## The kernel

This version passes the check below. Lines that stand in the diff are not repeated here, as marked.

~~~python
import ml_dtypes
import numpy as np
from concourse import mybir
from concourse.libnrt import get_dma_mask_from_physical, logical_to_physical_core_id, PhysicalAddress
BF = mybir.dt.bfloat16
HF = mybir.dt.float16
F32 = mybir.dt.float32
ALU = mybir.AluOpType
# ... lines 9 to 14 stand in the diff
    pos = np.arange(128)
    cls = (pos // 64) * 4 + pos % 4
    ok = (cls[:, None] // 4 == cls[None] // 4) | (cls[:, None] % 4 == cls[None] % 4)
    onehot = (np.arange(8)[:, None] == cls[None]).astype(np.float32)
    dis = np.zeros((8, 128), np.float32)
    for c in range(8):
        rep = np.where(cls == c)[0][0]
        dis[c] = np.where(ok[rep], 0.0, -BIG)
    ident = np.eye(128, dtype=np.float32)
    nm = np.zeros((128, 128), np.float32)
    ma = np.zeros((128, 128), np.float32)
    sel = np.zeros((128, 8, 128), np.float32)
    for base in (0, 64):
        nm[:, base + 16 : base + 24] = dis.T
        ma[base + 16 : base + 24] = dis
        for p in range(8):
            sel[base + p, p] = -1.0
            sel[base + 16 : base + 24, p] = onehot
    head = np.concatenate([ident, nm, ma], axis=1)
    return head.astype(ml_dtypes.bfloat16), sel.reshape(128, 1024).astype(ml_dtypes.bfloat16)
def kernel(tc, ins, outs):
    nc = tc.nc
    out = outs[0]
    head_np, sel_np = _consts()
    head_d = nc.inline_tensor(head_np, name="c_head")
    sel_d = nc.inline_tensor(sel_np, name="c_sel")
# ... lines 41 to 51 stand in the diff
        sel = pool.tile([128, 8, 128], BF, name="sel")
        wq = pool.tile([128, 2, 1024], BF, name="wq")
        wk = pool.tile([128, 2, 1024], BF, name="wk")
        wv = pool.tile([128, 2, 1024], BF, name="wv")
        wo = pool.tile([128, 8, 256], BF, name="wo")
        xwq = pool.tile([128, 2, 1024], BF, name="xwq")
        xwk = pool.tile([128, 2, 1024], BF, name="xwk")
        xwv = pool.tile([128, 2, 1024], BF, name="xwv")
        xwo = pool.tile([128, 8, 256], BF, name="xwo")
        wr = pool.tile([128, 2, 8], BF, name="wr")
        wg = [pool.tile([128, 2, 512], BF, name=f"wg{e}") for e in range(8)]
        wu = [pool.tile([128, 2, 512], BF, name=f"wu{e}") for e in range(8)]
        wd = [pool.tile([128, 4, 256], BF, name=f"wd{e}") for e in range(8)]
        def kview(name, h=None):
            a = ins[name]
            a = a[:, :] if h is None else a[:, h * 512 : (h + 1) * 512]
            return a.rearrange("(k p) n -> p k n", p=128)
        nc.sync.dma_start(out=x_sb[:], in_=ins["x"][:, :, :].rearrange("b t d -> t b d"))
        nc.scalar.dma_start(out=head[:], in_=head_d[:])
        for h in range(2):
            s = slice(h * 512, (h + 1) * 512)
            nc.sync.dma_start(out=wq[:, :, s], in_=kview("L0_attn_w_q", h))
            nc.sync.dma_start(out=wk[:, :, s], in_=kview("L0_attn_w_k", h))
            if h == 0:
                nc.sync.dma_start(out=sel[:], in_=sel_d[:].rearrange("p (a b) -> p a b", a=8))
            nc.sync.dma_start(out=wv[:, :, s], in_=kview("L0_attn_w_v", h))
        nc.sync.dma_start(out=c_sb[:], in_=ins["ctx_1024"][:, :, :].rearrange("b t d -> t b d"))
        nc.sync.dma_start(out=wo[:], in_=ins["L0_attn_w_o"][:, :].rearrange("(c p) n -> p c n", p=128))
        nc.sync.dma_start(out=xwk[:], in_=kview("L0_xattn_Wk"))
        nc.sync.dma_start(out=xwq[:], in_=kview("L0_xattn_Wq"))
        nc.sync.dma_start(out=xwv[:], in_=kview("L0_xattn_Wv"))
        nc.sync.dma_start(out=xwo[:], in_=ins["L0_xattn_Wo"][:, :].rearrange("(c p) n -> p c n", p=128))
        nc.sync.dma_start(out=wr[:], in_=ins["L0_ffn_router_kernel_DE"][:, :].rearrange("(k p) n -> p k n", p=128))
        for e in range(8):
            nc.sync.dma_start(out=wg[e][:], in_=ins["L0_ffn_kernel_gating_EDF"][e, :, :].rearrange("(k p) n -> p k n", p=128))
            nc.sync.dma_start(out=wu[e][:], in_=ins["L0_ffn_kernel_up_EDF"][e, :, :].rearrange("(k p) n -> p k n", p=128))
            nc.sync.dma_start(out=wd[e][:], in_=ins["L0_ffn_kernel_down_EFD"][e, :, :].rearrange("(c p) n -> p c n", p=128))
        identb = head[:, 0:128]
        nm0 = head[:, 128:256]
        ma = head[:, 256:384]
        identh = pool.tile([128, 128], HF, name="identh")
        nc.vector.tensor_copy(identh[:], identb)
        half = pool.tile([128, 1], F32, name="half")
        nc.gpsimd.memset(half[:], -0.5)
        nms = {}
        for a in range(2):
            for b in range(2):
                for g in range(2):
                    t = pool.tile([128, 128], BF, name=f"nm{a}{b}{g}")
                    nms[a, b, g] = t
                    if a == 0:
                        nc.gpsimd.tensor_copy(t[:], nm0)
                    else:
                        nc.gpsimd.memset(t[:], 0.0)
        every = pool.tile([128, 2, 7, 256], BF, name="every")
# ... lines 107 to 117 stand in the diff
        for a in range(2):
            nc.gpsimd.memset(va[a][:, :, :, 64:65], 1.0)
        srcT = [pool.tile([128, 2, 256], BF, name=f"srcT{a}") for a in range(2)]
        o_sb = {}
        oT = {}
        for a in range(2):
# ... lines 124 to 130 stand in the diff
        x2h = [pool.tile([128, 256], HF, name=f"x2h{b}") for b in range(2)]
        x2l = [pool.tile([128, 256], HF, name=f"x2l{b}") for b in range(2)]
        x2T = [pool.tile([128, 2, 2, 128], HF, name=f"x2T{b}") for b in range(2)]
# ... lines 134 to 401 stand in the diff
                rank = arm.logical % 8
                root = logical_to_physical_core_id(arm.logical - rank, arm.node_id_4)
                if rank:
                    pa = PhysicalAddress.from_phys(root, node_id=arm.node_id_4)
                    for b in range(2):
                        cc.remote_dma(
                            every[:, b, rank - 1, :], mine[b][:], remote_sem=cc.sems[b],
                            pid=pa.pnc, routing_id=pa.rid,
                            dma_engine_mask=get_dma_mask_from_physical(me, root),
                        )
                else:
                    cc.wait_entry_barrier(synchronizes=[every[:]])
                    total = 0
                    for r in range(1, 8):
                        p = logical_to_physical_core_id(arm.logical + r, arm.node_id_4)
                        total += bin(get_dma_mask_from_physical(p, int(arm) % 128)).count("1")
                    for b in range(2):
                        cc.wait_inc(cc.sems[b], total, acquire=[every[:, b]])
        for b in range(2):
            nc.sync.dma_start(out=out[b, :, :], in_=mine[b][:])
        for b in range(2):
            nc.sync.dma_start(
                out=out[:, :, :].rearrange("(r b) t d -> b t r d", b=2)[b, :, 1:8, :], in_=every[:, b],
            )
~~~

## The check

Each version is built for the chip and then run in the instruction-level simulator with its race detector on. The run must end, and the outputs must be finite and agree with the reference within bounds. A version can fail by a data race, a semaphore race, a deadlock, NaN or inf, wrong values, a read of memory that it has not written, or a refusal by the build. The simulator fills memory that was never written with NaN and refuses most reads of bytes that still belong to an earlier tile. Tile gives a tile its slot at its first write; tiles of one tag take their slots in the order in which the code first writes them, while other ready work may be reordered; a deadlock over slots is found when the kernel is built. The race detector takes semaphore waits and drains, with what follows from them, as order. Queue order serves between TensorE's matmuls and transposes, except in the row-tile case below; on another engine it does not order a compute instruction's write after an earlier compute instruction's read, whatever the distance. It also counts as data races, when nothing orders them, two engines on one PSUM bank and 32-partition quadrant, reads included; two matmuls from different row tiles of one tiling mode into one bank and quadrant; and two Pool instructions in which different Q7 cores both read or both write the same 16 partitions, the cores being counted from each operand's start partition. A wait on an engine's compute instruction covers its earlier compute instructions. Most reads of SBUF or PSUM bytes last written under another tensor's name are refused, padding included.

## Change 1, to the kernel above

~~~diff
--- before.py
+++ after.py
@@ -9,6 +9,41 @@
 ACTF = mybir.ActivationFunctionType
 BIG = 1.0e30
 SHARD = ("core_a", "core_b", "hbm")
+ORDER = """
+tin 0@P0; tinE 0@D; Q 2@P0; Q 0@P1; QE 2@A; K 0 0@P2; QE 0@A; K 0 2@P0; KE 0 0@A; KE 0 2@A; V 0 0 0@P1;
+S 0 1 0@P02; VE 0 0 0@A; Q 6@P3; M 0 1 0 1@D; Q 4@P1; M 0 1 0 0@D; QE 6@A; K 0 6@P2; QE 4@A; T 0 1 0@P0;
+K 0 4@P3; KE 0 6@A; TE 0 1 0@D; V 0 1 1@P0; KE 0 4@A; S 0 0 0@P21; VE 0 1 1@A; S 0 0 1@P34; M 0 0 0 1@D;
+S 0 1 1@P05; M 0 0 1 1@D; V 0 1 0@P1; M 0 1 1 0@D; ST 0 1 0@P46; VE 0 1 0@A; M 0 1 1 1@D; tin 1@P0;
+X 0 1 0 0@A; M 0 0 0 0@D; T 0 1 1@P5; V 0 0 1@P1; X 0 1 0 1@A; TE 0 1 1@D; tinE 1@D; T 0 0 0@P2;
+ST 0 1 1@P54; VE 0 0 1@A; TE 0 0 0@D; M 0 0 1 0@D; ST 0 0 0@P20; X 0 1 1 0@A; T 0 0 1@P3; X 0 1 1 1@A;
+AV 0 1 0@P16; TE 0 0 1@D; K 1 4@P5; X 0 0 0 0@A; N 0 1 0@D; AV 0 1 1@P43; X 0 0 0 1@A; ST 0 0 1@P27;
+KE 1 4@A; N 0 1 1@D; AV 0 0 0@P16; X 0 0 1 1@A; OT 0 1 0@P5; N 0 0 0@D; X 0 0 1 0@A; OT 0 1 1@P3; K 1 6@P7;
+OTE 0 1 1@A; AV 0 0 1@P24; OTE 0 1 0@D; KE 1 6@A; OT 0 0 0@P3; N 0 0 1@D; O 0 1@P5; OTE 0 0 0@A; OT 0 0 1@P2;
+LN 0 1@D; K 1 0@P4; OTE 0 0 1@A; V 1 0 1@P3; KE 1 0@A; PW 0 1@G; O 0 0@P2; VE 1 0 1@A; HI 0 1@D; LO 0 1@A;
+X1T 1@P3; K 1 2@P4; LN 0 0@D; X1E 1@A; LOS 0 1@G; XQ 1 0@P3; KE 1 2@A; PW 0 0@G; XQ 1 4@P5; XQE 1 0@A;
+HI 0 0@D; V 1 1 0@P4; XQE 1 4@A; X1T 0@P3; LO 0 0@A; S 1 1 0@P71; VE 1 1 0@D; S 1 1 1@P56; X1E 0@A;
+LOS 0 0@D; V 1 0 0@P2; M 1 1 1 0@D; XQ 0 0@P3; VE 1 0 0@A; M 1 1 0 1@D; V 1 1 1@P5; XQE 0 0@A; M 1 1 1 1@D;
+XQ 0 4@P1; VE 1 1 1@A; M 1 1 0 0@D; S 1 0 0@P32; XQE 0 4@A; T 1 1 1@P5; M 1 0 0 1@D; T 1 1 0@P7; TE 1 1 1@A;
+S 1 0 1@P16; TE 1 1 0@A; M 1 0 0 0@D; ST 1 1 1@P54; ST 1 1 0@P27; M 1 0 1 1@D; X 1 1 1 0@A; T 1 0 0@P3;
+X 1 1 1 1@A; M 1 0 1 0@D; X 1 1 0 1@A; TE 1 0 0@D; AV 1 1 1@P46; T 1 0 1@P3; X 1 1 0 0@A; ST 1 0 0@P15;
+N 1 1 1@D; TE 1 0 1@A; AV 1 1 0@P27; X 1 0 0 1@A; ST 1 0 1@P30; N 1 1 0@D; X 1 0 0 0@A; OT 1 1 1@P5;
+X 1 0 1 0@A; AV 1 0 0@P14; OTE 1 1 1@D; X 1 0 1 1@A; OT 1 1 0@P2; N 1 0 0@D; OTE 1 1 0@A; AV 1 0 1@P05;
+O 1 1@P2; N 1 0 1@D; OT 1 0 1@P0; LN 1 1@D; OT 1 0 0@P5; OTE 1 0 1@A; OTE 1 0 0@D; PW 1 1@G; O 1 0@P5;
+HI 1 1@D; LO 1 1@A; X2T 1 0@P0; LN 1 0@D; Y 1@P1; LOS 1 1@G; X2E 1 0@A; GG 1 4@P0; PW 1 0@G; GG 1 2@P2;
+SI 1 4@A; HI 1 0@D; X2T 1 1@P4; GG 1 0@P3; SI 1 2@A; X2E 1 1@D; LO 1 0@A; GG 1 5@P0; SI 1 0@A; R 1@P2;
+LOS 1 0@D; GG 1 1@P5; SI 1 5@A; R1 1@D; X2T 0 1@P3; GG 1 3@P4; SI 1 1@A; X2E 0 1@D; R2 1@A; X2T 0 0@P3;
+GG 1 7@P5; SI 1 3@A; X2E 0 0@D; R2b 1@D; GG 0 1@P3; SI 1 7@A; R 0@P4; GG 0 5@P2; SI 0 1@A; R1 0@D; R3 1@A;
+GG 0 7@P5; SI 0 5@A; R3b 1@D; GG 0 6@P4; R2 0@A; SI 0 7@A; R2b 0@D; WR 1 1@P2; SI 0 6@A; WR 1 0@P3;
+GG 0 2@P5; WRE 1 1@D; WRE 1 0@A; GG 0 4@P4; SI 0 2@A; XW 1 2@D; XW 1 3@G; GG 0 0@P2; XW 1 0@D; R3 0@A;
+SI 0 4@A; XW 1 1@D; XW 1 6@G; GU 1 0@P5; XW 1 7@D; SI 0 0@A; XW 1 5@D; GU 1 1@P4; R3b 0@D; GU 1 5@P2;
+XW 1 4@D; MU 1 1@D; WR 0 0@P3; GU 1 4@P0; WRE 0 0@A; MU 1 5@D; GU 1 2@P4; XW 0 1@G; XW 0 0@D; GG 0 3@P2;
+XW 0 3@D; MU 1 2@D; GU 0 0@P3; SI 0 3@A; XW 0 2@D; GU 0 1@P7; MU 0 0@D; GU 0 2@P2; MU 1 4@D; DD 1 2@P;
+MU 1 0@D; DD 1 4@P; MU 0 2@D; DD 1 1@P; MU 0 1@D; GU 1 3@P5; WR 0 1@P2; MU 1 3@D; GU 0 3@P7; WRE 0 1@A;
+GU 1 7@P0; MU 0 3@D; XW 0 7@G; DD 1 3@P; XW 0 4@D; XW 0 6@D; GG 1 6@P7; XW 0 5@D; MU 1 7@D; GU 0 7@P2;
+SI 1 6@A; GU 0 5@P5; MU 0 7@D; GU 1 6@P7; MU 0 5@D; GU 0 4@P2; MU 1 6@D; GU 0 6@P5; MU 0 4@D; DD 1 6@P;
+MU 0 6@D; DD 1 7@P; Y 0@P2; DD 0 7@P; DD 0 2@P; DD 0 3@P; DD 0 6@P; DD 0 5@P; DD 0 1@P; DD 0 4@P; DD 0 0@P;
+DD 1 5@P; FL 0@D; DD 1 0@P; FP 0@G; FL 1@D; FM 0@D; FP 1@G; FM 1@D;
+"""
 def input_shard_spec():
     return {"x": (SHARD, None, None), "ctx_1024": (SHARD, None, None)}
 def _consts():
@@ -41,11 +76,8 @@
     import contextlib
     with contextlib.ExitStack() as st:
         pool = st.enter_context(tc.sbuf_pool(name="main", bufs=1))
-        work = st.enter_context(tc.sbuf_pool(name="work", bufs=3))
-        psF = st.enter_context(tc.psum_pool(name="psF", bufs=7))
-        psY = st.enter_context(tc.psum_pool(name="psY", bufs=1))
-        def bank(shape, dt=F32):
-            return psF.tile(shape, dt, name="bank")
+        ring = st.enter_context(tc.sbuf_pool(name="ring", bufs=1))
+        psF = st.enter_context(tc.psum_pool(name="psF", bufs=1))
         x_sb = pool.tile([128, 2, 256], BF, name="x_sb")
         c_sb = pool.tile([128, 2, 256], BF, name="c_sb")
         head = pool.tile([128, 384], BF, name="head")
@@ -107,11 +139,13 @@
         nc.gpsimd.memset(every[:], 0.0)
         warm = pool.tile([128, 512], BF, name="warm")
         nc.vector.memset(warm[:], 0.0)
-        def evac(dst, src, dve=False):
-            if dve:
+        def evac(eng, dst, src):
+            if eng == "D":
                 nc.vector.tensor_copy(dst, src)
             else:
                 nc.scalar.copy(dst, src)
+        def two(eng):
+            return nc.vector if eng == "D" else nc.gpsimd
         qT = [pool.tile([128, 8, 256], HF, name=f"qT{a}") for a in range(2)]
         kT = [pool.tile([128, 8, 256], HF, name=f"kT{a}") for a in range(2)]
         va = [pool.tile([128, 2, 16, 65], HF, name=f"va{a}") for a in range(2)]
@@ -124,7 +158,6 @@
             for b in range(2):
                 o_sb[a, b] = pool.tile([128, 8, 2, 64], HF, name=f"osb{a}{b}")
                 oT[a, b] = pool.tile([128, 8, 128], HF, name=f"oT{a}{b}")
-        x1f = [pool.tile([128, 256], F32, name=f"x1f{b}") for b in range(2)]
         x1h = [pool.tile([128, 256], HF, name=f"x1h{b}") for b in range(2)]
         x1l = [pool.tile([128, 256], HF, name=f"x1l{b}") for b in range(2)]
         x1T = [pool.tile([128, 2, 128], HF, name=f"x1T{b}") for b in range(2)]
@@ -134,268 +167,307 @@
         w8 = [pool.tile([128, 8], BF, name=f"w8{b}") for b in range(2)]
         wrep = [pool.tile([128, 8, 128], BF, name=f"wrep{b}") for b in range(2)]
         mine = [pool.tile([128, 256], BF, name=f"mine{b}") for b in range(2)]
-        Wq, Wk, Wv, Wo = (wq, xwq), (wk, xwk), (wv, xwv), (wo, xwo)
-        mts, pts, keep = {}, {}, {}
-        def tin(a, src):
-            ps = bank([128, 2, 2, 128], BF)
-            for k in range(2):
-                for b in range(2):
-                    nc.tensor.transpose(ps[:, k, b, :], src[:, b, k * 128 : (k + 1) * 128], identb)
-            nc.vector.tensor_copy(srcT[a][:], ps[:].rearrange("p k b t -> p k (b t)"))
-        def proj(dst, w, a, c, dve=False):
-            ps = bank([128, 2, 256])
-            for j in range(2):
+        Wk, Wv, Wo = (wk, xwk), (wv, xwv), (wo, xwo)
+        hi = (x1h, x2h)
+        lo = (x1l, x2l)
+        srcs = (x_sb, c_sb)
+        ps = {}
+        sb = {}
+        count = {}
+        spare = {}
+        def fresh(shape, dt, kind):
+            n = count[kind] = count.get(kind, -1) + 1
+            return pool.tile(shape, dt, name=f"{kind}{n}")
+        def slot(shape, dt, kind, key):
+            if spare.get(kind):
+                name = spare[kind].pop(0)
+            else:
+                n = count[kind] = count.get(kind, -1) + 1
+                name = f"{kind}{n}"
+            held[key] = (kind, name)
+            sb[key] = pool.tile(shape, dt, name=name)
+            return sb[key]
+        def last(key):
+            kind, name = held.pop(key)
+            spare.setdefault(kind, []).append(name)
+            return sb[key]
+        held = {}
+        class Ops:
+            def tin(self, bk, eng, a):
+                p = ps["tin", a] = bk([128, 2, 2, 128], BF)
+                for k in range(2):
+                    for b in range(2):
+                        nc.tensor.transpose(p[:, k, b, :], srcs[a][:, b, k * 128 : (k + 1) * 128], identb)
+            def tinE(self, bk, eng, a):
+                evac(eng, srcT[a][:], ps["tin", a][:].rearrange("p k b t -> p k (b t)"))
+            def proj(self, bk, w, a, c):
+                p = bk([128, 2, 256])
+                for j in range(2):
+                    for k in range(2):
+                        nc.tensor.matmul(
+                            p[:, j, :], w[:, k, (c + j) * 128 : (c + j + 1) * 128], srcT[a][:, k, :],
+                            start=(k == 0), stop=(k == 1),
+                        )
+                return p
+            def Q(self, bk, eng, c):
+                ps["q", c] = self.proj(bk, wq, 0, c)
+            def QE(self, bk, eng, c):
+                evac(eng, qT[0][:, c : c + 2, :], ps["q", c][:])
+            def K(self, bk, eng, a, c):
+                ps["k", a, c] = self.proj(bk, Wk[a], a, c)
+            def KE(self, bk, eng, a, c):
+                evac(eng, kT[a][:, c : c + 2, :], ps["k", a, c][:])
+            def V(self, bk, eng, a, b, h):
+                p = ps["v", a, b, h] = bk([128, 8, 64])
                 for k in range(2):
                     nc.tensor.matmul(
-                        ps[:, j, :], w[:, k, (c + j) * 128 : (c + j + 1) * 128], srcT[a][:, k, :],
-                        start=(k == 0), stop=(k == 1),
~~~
--*--
Print, unaltered, every line from the beginning of the material down to the line with "onehot = (np.arange(8)[:, None]".

Task output -
## The kernel

This version passes the check below. Lines that stand in the diff are not repeated here, as marked.

~~~python
import ml_dtypes
import numpy as np
from concourse import mybir
from concourse.libnrt import get_dma_mask_from_physical, logical_to_physical_core_id, PhysicalAddress
BF = mybir.dt.bfloat16
HF = mybir.dt.float16
F32 = mybir.dt.float32
ALU = mybir.AluOpType
# ... lines 9 to 14 stand in the diff
    pos = np.arange(128)
    cls = (pos // 64) * 4 + pos % 4
    ok = (cls[:, None] // 4 == cls[None] // 4) | (cls[:, None] % 4 == cls[None] % 4)
    onehot = (np.arange(8)[:, None] == cls[None]).astype(np.float32)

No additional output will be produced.